Class EmUnmix.Config

java.lang.Object
edu.cmu.tetrad.search.unmix.EmUnmix.Config
Enclosing class:
EmUnmix

public static final class EmUnmix.Config extends Object
Configuration class for the EmUnmix algorithm, providing parameters and settings to control the behavior of the unmixing process. This class encapsulates various options for clustering, initialization, and residual scaling. The properties allow users to configure aspects such as the number of clusters, EM algorithm behavior, covariance type, regularization, randomization, annealing, and other advanced settings.
  • Field Summary

    Fields
    Modifier and Type
    Field
    Description
    double
    Represents the starting temperature for the simulated annealing algorithm.
    int
    Represents the random seed for initializing the random number generator.
    double
    Represents the annealing steps for the simulated annealing algorithm.
    double
    Represents the starting temperature for the simulated annealing algorithm.
    Specifies the covariance type to be used in the EmUnmix algorithm's Gaussian Mixture Model.
    int
    Maximum number of iterations allowed for the Expectation-Maximization (EM) algorithm during the computation process.
    double
    Convergence tolerance for the Expectation-Maximization (EM) algorithm.
    int
    The number of clusters to be used in the EmUnmix algorithm.
    int
    Represents the number of restarts for the K-means clustering algorithm.
    long
    Represents the seed value used to initialize a random number generator.
    double
    Represents the ridge parameter for regularization in the covariance matrix estimation.
    boolean
    Determines whether robust scaling should be applied to the residuals during the EmUnmix algorithm process.
    long
    Represents the seed value used for initializing random number generation or other operations that require a deterministic starting point.
    Configuration object for the parent superset used in the EmUnmix algorithm.
    boolean
    Indicates whether to use Maximum A Posteriori (MAP) estimation for parameter initialization.
    boolean
    Indicates whether to use a parent superset for subset initialization in the EmUnmix algorithm.
  • Constructor Summary

    Constructors
    Constructor
    Description
    Default constructor for Config.
  • Method Summary

    Modifier and Type
    Method
    Description
    Creates a copy of this configuration object.

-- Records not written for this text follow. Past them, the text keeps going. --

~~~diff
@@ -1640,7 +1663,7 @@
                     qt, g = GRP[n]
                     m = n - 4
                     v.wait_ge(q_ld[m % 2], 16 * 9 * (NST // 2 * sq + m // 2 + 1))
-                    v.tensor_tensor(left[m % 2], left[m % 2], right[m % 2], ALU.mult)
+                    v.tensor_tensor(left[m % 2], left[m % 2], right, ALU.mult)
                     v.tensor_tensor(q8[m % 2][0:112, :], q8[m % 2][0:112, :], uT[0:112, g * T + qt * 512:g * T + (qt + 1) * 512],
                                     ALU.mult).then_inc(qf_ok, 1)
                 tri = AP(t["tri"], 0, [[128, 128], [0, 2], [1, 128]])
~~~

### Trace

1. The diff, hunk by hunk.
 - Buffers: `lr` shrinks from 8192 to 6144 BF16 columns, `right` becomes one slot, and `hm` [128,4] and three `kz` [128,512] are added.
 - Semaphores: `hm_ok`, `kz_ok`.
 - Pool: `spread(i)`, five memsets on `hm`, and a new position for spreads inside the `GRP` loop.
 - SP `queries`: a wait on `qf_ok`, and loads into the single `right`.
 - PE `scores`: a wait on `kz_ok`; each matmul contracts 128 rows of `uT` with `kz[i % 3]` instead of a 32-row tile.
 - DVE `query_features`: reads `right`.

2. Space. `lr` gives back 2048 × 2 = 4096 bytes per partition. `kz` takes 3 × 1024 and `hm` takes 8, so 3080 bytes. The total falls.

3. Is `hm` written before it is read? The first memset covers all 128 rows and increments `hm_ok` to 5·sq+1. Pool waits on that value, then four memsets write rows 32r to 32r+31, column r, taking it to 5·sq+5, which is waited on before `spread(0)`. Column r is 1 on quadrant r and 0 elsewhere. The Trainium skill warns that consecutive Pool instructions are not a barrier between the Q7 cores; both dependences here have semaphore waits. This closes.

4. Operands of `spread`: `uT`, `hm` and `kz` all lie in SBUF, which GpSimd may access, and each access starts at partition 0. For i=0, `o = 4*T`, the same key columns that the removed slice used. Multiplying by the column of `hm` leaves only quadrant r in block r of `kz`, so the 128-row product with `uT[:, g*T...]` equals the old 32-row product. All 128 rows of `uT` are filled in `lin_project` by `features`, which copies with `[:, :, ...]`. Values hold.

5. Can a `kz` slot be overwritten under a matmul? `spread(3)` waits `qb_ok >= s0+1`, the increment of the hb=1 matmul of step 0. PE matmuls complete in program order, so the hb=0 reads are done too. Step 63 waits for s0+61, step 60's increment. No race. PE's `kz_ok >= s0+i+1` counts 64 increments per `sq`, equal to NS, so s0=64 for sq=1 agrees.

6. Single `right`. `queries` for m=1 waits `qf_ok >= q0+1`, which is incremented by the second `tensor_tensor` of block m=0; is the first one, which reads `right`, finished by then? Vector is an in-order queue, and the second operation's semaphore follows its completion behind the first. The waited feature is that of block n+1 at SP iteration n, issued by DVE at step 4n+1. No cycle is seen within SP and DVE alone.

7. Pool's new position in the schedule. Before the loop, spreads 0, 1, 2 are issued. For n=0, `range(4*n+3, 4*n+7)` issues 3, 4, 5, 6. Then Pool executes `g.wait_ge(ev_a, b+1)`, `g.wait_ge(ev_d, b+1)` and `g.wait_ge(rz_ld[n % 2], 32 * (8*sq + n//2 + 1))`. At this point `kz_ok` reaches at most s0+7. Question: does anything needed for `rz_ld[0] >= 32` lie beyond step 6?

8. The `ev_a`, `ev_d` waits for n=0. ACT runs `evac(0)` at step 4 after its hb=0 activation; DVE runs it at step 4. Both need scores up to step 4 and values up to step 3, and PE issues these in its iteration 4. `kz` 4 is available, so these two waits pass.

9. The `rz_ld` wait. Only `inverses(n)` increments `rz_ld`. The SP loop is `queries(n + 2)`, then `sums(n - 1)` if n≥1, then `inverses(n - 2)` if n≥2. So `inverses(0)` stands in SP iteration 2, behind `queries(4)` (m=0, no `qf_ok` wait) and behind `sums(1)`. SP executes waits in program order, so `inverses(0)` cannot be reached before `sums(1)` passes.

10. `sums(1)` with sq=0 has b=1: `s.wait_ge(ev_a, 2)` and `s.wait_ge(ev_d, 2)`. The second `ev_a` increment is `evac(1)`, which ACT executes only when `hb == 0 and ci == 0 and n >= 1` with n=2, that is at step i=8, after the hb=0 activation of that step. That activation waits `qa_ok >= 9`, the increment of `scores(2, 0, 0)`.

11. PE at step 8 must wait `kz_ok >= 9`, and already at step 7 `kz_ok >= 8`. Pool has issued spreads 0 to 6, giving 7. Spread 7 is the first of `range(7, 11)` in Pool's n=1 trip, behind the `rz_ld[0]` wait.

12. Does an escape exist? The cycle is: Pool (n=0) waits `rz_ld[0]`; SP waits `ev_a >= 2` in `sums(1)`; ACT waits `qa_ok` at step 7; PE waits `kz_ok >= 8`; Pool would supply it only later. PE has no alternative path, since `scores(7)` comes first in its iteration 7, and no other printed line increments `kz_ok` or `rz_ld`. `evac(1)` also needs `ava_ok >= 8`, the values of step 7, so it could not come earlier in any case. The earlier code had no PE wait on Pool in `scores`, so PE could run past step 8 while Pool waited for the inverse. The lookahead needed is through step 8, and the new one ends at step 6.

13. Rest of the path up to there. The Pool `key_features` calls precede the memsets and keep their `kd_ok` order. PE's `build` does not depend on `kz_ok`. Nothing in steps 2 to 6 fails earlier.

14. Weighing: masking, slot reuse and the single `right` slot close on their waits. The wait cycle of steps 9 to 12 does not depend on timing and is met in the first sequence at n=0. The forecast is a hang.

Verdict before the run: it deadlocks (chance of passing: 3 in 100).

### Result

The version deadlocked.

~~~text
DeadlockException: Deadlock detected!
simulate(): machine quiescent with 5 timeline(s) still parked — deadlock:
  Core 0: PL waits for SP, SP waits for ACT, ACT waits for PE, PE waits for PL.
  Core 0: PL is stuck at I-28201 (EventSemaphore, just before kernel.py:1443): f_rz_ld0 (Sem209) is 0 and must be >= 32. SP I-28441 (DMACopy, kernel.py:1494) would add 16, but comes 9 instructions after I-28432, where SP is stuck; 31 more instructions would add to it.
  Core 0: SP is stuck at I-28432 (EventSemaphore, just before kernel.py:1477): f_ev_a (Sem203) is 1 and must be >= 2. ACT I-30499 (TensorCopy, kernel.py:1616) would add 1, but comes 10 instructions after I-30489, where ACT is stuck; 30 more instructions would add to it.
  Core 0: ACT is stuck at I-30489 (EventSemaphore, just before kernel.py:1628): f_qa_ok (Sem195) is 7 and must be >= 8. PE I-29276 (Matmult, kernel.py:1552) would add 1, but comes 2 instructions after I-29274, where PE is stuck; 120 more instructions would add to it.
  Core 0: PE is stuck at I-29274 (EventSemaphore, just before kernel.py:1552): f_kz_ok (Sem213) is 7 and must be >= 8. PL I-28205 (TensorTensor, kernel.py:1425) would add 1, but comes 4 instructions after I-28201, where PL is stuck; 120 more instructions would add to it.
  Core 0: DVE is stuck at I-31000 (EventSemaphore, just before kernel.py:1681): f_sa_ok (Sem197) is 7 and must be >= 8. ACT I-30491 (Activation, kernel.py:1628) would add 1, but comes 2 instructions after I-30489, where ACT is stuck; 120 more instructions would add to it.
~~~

    Methods inherited from class java.lang.Object

    equals, getClass, hashCode, notify, notifyAll, toString, wait, wait, wait
  • Field Details

    • K

      public int K
      The number of clusters to be used in the EmUnmix algorithm. This defines the number of distinct components in the Gaussian Mixture Model, influencing the clustering and unmixing process. A higher value of K allows for more clusters, which may better capture the data structure but could also lead to overfitting.
    • useParentSuperset

      public boolean useParentSuperset
      Indicates whether to use a parent superset for subset initialization in the EmUnmix algorithm. This flag controls whether the algorithm should leverage a pre-defined superset configuration as a starting point for cluster construction. When set to true, it enables the algorithm to utilize a higher-level grouping structure to aid in the initialization process, potentially improving clustering results in scenarios with hierarchical data organization.
    • supersetCfg

      public ParentSupersetBuilder.Config supersetCfg
      Configuration object for the parent superset used in the EmUnmix algorithm. This variable encapsulates settings specific to the initialization and construction of cluster supersets. It provides configurable parameters for guiding the unmixing process by utilizing a parent superset structure.
    • robustScaleResiduals

      public boolean robustScaleResiduals
      Determines whether robust scaling should be applied to the residuals during the EmUnmix algorithm process. When set to true, the algorithm applies robust techniques to normalize the residuals, reducing the influence of outliers and improving the stability and reliability of the unmixing process.
    • covType

      Specifies the covariance type to be used in the EmUnmix algorithm's Gaussian Mixture Model. This variable determines how the covariance matrices are modeled for the different Gaussian components in the mixture. The choice of covariance type can influence the flexibility and complexity of the model when fitting the data.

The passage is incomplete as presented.